## [Information shown]
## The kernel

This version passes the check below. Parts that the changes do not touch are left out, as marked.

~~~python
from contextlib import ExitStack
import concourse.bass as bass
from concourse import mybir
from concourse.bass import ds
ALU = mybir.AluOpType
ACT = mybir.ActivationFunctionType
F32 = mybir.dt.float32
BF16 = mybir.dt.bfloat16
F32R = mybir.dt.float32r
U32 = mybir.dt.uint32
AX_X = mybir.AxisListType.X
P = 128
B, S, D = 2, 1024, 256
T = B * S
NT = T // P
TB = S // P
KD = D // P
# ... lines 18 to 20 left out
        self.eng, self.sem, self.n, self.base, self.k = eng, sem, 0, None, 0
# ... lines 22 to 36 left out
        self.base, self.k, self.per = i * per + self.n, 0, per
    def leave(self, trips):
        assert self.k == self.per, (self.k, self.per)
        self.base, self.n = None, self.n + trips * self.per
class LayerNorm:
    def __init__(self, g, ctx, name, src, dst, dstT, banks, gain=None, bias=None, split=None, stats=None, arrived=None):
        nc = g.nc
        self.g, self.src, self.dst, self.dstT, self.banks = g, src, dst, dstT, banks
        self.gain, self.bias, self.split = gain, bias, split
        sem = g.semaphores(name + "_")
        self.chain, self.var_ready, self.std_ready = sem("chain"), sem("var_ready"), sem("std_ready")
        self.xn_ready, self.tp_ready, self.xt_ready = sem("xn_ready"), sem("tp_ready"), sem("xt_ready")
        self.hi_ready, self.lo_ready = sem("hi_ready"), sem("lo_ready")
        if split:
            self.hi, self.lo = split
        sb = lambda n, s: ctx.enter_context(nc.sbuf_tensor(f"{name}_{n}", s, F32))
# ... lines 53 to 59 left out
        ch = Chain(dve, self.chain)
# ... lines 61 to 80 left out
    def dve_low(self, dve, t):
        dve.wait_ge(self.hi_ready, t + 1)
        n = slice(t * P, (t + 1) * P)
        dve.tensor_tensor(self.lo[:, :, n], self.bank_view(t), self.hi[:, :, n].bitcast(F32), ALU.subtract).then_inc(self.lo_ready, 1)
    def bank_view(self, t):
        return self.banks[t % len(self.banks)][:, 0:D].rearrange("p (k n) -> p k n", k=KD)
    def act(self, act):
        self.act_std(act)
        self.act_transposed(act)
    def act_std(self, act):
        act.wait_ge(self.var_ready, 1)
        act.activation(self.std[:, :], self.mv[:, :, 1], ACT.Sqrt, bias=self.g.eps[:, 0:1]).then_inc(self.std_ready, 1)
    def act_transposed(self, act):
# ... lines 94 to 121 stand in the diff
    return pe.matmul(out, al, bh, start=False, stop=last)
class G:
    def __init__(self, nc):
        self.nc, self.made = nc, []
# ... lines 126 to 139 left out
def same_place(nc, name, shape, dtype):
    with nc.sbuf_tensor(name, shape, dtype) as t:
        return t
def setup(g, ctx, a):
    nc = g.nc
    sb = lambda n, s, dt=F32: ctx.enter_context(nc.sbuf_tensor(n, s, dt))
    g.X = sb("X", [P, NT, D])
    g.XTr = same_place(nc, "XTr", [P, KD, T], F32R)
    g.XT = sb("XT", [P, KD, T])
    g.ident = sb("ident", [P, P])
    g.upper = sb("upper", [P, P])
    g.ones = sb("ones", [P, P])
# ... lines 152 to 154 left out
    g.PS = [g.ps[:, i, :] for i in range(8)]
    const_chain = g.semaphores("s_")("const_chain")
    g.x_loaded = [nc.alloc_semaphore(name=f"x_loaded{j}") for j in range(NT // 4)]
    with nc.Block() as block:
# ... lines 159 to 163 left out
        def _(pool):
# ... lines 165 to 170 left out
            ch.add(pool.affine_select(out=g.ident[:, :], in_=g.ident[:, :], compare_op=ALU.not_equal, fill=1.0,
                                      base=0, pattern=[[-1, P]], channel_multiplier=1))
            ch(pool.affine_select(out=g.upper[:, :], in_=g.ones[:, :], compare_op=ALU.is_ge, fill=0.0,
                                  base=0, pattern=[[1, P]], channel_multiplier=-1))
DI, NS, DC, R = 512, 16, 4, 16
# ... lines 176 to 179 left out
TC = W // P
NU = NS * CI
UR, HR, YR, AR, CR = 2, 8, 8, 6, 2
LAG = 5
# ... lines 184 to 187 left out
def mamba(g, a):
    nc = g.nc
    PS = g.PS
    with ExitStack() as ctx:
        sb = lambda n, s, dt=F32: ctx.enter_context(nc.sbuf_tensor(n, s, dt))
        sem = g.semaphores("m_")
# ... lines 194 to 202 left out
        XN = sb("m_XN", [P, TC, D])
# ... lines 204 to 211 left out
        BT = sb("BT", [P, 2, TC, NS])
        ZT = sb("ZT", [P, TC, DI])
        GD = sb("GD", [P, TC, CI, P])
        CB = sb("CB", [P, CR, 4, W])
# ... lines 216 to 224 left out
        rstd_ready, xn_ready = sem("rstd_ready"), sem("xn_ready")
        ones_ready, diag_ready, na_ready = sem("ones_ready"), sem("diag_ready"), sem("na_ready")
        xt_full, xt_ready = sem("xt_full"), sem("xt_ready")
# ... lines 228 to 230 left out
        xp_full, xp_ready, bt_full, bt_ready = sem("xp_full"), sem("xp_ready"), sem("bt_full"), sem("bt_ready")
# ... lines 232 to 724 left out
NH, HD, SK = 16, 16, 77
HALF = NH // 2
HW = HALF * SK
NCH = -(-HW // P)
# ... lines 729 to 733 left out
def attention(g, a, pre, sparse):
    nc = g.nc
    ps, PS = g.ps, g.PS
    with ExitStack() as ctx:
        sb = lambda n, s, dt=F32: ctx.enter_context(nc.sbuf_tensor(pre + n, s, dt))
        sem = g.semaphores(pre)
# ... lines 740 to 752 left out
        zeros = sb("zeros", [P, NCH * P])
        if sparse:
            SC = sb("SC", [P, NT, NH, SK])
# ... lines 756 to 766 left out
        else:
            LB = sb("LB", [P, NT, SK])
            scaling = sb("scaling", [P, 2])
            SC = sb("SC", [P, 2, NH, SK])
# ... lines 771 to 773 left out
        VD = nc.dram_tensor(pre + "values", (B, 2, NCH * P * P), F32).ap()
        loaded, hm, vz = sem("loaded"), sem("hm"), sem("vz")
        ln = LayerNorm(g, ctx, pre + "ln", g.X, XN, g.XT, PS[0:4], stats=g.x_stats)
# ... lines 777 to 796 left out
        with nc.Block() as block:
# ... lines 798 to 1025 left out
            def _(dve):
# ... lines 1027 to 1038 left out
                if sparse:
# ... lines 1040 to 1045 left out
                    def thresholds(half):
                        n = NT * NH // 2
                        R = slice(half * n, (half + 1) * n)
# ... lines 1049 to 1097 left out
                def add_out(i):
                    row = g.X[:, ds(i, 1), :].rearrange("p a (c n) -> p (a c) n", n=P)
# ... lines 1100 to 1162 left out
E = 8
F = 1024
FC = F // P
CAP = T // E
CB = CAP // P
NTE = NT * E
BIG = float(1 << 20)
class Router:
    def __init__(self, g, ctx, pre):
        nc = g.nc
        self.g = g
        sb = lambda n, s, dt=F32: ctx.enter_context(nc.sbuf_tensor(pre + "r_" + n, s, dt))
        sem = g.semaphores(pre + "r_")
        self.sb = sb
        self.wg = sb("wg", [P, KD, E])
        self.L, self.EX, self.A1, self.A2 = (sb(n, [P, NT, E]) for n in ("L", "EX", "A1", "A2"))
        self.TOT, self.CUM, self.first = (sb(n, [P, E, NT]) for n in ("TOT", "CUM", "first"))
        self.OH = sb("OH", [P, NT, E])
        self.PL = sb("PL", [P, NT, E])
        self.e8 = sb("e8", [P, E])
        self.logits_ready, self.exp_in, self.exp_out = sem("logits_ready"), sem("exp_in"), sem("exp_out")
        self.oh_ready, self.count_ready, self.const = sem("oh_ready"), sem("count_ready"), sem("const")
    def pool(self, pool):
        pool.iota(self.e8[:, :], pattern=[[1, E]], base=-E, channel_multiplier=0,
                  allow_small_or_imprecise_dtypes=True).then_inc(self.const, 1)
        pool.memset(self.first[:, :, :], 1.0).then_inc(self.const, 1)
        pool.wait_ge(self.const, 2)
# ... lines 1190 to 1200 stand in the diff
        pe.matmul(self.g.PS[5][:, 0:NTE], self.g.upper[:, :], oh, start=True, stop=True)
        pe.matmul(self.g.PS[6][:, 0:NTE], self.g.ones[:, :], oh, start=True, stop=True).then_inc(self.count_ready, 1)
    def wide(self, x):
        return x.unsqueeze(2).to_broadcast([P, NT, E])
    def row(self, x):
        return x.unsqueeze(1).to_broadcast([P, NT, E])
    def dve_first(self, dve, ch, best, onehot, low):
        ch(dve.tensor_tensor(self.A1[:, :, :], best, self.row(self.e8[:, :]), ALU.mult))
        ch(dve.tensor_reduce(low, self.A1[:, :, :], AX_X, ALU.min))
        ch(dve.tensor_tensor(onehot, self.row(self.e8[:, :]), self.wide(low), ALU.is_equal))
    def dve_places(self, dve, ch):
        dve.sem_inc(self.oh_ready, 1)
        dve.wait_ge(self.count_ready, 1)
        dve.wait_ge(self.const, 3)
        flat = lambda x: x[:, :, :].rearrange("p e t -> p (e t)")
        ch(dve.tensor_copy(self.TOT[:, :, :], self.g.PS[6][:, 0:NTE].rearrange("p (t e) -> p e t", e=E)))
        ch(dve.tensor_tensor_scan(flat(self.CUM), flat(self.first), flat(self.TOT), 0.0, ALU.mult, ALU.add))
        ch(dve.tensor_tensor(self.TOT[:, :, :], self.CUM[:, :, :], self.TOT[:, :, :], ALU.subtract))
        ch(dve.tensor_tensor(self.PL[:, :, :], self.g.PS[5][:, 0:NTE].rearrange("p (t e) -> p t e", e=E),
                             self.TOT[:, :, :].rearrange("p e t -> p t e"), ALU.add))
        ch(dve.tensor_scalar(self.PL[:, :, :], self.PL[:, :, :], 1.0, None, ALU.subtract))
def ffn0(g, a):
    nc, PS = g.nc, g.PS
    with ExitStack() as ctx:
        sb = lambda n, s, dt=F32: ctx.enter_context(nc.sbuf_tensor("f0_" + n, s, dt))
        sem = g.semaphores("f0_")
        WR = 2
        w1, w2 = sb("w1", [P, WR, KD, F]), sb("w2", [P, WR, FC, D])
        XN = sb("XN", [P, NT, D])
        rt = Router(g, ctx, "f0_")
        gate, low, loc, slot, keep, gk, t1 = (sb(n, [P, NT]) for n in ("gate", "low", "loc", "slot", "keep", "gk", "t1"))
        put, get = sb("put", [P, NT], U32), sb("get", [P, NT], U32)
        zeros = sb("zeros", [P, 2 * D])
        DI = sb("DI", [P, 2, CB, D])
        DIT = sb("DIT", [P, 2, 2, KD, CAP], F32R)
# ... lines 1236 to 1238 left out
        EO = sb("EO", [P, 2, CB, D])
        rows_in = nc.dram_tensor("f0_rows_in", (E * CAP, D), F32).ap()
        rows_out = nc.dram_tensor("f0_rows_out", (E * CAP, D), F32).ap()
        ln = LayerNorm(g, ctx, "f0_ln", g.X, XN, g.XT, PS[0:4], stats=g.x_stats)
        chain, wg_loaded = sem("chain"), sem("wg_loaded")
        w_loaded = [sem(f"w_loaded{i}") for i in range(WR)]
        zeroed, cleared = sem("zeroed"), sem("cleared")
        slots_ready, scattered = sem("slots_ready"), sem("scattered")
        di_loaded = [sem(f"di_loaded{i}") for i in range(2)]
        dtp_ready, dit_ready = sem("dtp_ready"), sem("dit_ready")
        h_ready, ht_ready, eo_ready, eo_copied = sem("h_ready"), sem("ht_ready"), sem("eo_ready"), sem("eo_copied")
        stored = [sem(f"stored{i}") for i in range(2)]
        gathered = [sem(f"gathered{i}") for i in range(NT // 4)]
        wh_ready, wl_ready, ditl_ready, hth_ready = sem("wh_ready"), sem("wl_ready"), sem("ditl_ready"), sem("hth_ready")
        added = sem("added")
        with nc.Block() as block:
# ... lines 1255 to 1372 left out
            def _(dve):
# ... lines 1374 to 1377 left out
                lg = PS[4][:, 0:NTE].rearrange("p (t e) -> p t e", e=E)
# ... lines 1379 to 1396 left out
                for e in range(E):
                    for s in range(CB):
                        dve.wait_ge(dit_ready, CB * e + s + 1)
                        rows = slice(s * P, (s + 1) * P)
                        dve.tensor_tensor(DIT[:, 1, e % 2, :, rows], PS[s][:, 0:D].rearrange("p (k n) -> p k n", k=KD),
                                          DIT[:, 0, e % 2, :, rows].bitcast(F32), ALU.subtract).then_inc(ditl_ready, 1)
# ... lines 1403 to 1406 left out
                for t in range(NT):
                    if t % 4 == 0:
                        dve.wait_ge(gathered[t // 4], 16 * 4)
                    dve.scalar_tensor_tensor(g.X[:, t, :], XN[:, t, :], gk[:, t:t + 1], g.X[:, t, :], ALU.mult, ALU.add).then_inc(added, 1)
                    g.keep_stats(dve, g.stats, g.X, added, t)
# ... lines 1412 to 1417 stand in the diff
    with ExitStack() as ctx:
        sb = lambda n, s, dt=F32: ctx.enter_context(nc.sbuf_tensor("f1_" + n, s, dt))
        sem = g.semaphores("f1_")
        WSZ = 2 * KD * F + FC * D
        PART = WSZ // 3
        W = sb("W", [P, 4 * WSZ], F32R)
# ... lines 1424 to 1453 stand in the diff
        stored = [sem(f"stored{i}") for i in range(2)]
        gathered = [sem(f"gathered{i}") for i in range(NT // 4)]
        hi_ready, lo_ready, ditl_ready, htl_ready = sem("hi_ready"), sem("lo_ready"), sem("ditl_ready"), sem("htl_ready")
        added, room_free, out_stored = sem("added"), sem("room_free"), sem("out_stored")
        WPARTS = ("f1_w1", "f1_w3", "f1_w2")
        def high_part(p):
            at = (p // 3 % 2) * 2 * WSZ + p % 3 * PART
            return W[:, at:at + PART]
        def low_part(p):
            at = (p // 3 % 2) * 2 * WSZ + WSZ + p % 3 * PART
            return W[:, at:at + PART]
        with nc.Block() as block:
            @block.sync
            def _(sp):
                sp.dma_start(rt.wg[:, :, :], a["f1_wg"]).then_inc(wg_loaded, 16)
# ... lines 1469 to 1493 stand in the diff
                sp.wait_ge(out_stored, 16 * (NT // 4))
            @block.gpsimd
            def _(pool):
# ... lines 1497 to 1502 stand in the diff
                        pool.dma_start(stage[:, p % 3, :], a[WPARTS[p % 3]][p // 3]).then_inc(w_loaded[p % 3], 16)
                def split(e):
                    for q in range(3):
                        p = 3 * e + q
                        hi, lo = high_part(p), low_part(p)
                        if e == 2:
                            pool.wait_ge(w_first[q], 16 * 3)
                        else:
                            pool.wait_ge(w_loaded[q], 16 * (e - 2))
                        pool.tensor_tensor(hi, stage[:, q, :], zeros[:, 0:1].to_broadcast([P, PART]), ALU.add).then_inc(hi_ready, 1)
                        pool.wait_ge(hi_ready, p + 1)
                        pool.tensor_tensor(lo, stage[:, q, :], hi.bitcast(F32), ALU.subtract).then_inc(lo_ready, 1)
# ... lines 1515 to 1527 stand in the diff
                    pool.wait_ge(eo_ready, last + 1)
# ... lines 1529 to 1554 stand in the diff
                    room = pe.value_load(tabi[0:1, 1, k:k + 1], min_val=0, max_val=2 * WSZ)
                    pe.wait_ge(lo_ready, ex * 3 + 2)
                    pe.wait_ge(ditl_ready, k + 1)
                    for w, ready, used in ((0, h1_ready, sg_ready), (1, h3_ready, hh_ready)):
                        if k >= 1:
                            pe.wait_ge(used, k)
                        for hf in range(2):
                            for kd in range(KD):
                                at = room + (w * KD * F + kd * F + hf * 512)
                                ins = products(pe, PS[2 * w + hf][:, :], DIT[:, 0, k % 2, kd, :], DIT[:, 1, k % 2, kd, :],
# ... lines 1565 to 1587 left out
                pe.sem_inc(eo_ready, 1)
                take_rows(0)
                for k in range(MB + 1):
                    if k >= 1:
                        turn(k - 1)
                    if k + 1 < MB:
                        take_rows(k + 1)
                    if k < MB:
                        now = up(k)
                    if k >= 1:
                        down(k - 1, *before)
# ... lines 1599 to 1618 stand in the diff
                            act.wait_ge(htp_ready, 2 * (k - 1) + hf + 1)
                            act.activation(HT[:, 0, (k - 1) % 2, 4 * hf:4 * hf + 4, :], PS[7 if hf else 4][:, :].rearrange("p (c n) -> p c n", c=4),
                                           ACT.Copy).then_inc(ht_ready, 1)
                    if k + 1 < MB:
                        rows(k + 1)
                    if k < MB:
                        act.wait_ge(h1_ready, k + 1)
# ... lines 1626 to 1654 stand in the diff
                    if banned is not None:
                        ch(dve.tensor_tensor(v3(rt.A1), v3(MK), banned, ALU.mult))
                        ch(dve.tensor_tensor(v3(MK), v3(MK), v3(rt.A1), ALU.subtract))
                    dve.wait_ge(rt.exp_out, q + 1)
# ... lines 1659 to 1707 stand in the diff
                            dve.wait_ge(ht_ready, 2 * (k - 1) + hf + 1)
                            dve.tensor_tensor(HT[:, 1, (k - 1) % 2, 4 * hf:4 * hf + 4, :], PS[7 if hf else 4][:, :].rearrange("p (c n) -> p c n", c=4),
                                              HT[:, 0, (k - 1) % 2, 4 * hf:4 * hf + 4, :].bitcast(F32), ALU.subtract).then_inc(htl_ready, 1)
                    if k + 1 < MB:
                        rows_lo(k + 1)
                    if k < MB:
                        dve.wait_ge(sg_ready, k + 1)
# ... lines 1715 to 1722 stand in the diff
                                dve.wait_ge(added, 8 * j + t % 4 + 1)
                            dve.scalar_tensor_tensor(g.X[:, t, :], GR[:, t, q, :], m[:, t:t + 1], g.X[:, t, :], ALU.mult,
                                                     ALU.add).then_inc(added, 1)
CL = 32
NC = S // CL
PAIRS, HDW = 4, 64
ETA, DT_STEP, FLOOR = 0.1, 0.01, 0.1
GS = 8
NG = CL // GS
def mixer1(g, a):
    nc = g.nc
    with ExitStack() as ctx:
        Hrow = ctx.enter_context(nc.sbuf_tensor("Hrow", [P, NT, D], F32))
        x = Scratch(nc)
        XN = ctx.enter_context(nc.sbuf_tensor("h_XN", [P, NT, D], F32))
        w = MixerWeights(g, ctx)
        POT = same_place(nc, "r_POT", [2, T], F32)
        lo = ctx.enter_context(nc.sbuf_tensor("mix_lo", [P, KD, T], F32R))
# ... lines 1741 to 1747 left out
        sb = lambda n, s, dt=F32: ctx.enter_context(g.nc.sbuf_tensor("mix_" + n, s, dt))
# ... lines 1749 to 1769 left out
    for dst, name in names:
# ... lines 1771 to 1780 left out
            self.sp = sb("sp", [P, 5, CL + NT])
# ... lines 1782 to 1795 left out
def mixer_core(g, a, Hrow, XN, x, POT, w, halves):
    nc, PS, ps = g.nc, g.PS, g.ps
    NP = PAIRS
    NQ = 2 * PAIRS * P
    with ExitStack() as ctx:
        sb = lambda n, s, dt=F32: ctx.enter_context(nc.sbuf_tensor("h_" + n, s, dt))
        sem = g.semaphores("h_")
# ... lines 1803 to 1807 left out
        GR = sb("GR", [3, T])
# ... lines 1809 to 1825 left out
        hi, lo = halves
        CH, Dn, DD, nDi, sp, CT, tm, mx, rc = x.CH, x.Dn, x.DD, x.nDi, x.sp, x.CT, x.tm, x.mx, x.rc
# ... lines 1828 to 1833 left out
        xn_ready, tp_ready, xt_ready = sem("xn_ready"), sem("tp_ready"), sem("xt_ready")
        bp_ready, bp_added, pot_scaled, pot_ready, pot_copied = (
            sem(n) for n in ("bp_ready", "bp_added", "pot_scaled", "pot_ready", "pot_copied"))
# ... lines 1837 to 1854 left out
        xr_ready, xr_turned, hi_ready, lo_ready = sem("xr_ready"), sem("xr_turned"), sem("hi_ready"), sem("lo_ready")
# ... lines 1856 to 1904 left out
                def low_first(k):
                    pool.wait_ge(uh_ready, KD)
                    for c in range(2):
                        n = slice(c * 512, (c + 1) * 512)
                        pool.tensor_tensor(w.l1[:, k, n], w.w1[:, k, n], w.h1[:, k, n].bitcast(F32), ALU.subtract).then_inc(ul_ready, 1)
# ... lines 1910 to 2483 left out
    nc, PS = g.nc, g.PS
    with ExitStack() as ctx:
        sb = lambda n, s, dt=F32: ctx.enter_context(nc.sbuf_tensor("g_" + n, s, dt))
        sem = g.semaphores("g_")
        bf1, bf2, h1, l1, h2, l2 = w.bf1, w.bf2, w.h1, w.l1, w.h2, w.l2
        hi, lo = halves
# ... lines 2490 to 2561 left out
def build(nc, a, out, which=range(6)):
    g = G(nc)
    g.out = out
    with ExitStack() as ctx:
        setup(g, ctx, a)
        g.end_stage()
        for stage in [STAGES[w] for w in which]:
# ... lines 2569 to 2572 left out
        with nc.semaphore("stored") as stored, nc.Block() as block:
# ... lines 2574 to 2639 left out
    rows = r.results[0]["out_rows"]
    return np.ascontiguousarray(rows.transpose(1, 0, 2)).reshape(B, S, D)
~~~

## [Assignment]
From the entries above, copy every line containing the word "trips".

## [Completed task]
    def leave(self, trips):
        self.base, self.n = None, self.n + trips * self.per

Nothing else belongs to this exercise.